I concur. I'm 10k LOC deep into a SwiftUI app (Absolutely no clue how much that works out to be in Objective C + UIKit equivalent code), and one of the most frustrating things (after all the stuff you can't do without a PhD in apple internals) is how piss poor Swift errors are. I've changed a line of code in one file, and then another, completely unrelated one stopped compiling. Most frequently, it's something about how checking the file took too long and it should be broken up (which you will learn, really means you have a small error somewhere in said file and swift isn't in a sharing mood)
> The developer productivity in Swift must be 10x compared to Objective C.

Why do you say that? Do you have experience backing up that estimate?

When I switch between C or C++ and a (non-deterministic) VM-based language like Java or C#, it feels like 10x. The IDEs are way more advanced, including (for me) the #1 all-important: debugging. For me (a mere mortal, average programmer), the fact that null pointer exceptions are clear in Java/C# is a huge gain compared "core dump" in C or C++. Going further, I am sure many would say the same kind of productivity speed-up for C or C++ to Python or Ruby.
I have a bit of code I use for ARM Cortex devices where I can trap bus errors. Most of the time I can recover the program counter where that happened. And use addr2line to get the file and line number. I've heard game developers talk about doing that sort of thing as well.
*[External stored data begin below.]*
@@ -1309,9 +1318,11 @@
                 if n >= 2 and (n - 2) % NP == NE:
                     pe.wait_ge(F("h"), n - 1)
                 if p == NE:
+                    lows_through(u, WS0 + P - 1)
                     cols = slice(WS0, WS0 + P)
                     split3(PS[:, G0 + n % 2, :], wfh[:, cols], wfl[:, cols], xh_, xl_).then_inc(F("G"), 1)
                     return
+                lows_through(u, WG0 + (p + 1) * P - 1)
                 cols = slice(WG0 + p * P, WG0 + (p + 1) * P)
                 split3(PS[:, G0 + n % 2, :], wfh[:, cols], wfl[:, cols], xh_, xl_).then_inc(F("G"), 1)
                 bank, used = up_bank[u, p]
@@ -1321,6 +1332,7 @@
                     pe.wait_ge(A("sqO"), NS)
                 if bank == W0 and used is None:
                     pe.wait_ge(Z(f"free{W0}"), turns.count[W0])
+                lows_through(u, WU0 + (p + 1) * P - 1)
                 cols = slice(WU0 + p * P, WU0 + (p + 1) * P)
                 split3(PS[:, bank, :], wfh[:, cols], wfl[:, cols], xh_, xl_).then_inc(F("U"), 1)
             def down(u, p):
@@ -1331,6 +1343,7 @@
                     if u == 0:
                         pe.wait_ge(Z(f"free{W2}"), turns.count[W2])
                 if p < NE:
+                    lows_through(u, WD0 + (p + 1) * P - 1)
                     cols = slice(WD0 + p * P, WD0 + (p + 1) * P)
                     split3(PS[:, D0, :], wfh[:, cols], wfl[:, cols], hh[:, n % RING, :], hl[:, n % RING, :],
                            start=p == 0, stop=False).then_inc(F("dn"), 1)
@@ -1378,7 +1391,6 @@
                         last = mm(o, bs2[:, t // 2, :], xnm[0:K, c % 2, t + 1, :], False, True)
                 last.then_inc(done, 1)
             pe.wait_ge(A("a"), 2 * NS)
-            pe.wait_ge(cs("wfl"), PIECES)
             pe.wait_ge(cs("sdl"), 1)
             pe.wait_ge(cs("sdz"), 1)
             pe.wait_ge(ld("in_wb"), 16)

I would think if the C/C++ developers didn't have their head up their **[1] that could be a standard out of the box feature. There isn't any reason a program couldn't spit to stderr, 'seg_fault: file boots.c, line 1043'

In C++ I'm dubious you couldn't throw an exception instead of dumping.

[1] Got rid of frame pointers because they were sure that would make their dog slow C++ compilers run faster. Voice over. But it didn't make them faster. It made programs impossible to profile.

> Swift is for the new rubes, bootcamp graduates and so on.

That was a bit rude and unnecessary.